Key Facts
- Category
- Data Processing
- Input Types
- textarea, checkbox, number
- Output Type
- json
- Sample Coverage
- 4
- API Ready
- Yes
Overview
The JSON Data Lineage Tracer is a data engineering utility that maps field paths, derived dependencies, and transformation histories within JSON structures. By combining source JSON data with optional derivation rules, it generates a comprehensive field-level lineage graph to help you visualize how data flows and transforms across your ETL pipelines or API responses.
When to Use
- •When auditing ETL pipelines to understand how specific JSON fields are derived from raw source data.
- •When documenting API responses to show downstream consumers the exact origin of aggregated or transformed fields.
- •When debugging complex data mappings where you need to trace the transformation history of specific values.
How It Works
- •Paste your raw JSON payload into the Source JSON field to establish the base data structure.
- •Optionally, provide a Lineage Rules JSON to define how derived fields are calculated from source paths using specific transformations.
- •Toggle whether to include container nodes (objects and arrays) and set a maximum field limit for the output.

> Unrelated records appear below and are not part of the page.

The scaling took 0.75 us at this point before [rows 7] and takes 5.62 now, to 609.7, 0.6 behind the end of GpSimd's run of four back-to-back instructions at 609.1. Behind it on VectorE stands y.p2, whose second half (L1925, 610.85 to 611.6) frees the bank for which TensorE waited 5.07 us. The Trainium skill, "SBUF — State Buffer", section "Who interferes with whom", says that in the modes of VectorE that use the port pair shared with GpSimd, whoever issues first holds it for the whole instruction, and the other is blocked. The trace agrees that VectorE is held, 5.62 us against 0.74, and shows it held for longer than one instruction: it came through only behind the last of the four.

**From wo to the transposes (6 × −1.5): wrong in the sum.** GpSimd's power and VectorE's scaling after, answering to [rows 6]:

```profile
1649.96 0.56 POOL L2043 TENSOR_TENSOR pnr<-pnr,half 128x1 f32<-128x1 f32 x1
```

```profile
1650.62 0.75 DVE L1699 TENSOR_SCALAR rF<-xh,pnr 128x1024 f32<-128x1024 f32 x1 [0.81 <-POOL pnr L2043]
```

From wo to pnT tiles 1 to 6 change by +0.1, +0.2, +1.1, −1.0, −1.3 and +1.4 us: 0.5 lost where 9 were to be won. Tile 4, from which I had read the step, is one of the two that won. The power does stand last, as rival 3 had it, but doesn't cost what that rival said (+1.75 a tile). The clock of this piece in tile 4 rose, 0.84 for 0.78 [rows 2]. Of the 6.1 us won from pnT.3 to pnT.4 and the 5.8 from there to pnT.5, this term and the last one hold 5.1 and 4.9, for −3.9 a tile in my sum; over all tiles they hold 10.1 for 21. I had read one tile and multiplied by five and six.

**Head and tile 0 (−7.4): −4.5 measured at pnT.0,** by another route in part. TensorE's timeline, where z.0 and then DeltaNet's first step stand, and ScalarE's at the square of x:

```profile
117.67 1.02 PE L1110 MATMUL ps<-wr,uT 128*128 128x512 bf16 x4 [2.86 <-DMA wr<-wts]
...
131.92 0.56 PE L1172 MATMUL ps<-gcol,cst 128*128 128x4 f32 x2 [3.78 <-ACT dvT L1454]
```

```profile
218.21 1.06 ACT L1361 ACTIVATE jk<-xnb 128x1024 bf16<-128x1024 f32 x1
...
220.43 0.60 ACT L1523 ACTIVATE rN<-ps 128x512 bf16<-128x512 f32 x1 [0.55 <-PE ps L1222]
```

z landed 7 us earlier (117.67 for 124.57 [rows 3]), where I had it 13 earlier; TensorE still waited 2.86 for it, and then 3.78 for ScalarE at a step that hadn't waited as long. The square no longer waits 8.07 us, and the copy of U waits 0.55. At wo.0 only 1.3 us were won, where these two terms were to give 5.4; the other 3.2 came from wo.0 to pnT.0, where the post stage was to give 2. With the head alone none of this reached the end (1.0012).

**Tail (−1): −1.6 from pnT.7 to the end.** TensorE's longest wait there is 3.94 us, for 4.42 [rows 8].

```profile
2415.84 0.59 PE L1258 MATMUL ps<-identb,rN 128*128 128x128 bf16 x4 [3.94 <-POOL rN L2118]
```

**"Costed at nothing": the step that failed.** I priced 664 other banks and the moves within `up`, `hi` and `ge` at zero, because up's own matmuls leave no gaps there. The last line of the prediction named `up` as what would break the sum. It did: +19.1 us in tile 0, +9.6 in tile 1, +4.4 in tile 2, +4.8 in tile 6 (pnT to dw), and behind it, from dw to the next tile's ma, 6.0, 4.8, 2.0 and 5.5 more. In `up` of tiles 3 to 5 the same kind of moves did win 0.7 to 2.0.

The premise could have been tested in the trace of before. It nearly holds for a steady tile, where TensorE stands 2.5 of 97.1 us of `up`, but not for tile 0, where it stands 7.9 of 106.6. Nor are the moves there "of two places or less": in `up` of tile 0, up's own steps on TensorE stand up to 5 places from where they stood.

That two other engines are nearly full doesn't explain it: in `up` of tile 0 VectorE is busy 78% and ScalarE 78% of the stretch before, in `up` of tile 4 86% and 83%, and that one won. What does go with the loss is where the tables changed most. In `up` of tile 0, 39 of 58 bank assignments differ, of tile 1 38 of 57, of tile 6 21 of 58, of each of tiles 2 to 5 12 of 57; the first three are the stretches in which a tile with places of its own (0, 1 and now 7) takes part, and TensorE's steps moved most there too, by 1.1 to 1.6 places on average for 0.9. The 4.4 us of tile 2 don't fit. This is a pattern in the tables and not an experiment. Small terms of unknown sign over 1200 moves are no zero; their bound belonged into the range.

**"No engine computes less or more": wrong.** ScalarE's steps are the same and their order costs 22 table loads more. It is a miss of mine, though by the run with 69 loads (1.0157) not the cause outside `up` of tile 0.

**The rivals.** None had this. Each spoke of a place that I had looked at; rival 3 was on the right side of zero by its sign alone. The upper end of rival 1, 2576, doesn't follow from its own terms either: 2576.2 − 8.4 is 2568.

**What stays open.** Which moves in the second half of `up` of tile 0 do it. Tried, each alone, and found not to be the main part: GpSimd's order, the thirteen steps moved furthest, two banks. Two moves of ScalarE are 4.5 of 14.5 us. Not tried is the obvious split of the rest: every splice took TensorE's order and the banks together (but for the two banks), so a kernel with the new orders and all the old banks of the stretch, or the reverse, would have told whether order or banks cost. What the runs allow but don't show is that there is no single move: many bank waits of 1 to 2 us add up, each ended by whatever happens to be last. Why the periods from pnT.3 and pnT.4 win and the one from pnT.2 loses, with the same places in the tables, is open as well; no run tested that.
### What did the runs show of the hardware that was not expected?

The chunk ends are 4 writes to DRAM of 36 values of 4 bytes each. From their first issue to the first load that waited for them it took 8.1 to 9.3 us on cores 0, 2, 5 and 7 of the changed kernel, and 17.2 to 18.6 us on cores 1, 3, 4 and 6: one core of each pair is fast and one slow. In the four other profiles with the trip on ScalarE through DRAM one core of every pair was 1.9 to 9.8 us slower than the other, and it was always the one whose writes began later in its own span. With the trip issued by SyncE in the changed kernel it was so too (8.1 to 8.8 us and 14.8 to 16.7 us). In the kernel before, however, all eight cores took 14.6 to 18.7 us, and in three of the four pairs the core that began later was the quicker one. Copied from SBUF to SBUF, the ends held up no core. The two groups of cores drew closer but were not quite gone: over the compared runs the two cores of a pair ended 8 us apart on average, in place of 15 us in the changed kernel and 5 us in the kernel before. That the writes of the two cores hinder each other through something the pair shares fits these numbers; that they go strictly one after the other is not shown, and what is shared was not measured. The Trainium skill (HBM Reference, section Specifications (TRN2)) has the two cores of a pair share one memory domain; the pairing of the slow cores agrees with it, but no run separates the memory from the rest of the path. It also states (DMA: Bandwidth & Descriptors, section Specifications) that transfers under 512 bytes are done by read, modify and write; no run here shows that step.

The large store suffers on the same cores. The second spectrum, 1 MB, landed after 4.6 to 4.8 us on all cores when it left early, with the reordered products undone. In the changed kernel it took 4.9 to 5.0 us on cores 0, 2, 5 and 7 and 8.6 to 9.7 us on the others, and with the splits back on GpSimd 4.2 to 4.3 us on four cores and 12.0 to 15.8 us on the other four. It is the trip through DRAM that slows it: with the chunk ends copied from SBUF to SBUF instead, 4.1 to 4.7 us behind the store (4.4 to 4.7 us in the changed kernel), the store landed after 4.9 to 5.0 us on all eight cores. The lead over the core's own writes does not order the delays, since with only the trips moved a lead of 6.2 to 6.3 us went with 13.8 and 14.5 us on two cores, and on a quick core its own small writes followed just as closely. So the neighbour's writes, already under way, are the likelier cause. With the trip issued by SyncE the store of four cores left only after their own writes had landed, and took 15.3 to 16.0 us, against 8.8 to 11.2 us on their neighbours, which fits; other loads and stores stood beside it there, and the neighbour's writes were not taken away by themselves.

- •The tool processes the inputs and generates a structured JSON lineage graph detailing field counts, derived dependencies, and transformation steps.
Use Cases
Examples
1. Tracing API Response Derived Fields
Data Engineer- Background
- An API returns a customer order payload where some fields are calculated on the fly, such as converting cents to dollars and combining names.
- Problem
- Need to document exactly how the 'totalUsd' and 'customerLabel' fields are derived from the raw database output.
- How to Use
- Paste the raw order JSON, then input the derivation rules specifying that 'totalUsd' comes from 'totalCents' divided by 100, and 'customerLabel' concatenates 'firstName' and 'lastName'.
- Example Config
-
{ "rules": [ { "target": "$.order.totalUsd", "sources": ["$.order.totalCents"], "transforms": ["divide_by_100", "round(2)"] }, { "target": "$.order.customerLabel", "sources": ["$.order.customer.firstName", "$.order.customer.lastName"], "transforms": ["concat(\" \")"] } ] } - Outcome
- A JSON lineage graph is generated showing 9 total fields, explicitly linking the 2 derived fields to their original sources and transformation steps.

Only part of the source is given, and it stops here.